Thursday, 18 June 2009

Woodcock to stand down from No 10

Easy to miss during today's hilarious expenses allegations, a very interesting nugget from the FT's Westminster Blog:

I have it on good authority that John Woodcock, one of Brown’s two spokesmen, is to quit; the move could come soon.

Apparently he wants to stand at the next general election as candidate for Barrow and Furness, John Hutton’s seat. The latter resigned as defence secretary amid the reshuffle excitement of two weeks ago. Woodcock used to be Hutton’s special adviser.

He will spend some time backstage at 10 Downing Street before he starts campaigning later in the year.

Unfortunately for Woodcock, his chances of preserving the seat are far from assured given that Hutton’s majority is relatively slim. Then again, the life expectancy of a Brown adviser isn’t exactly infinite these days.
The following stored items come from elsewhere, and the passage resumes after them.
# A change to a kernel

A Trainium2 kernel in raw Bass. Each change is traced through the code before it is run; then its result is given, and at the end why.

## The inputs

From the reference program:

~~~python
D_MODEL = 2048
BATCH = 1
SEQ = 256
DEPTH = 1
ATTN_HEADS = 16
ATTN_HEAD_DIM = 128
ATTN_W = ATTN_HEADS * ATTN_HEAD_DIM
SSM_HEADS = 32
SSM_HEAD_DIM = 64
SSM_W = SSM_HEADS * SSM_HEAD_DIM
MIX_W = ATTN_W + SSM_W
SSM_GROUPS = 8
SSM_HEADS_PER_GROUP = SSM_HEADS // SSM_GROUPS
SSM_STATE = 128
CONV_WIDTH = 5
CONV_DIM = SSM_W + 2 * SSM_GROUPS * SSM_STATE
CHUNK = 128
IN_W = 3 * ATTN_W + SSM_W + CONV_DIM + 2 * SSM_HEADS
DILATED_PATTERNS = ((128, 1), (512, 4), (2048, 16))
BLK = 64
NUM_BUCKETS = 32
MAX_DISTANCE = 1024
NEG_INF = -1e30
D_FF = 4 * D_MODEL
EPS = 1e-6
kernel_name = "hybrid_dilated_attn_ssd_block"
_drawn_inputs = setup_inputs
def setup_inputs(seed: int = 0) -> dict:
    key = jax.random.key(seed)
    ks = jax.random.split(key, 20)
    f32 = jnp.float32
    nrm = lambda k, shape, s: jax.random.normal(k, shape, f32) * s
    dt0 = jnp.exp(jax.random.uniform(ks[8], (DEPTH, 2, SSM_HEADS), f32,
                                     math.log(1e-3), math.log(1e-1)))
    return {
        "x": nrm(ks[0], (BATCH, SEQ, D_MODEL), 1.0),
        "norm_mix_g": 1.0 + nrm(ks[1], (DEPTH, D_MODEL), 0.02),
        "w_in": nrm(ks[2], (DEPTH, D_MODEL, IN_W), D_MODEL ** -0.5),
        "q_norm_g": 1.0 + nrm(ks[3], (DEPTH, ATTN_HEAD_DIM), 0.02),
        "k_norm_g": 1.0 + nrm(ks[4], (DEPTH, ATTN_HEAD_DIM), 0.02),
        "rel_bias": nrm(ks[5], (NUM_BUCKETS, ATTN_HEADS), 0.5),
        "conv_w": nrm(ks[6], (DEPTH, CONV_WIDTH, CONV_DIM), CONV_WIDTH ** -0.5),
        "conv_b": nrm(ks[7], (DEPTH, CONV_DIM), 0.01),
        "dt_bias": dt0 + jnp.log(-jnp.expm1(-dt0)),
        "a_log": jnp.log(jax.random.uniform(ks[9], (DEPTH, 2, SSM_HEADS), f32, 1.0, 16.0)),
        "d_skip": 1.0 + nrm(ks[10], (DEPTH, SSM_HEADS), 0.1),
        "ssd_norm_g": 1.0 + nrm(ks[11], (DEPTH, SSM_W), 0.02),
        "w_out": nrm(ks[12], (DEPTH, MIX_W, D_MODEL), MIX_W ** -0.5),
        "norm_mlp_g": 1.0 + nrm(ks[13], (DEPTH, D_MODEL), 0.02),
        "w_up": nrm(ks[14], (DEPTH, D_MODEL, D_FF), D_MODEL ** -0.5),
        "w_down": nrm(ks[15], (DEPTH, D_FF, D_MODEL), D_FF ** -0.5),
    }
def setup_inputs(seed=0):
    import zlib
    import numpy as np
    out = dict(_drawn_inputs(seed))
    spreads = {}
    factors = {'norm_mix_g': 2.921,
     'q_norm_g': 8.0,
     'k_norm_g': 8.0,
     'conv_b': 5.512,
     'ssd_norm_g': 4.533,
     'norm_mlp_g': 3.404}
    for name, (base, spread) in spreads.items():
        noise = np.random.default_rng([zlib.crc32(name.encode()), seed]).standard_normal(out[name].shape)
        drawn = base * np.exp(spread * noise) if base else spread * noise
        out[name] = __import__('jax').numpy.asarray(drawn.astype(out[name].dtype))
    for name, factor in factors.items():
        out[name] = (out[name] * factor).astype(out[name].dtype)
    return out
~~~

Woodcock and Michael Dugher became Brown’s joint spokesmen after Damian McBride took a back seat last autumn. It’s fair to say that Dugher has seemed far more enthusiastic in the role.

Interesting to hear about Sheffield-hailing Woodcock's interest in his old boss's vacant seat of Barrow and Furness. Presumably that would, by default, make him one of Parliament's biggest advocates of nuclear bombs. BAE Systems is in line to build the four nuclear subs as part of the Government's plans to replace Trident.

But aren't special advisers becoming MPs and then ministers all part of Parliament's current problems? Peter Oborne made this point a while before the expenses crisis blew up, in his book, The Rise of the Political Class. It's a compelling case, though Oborne comes close to saying the racist, sexist, homophobic old establishment was somehow better (he doesn't necessarily accept it was racist, sexist homophobic).

Not that one of the emblems of the Parliamentary crisis, Michael Martin, could really be described as political class ...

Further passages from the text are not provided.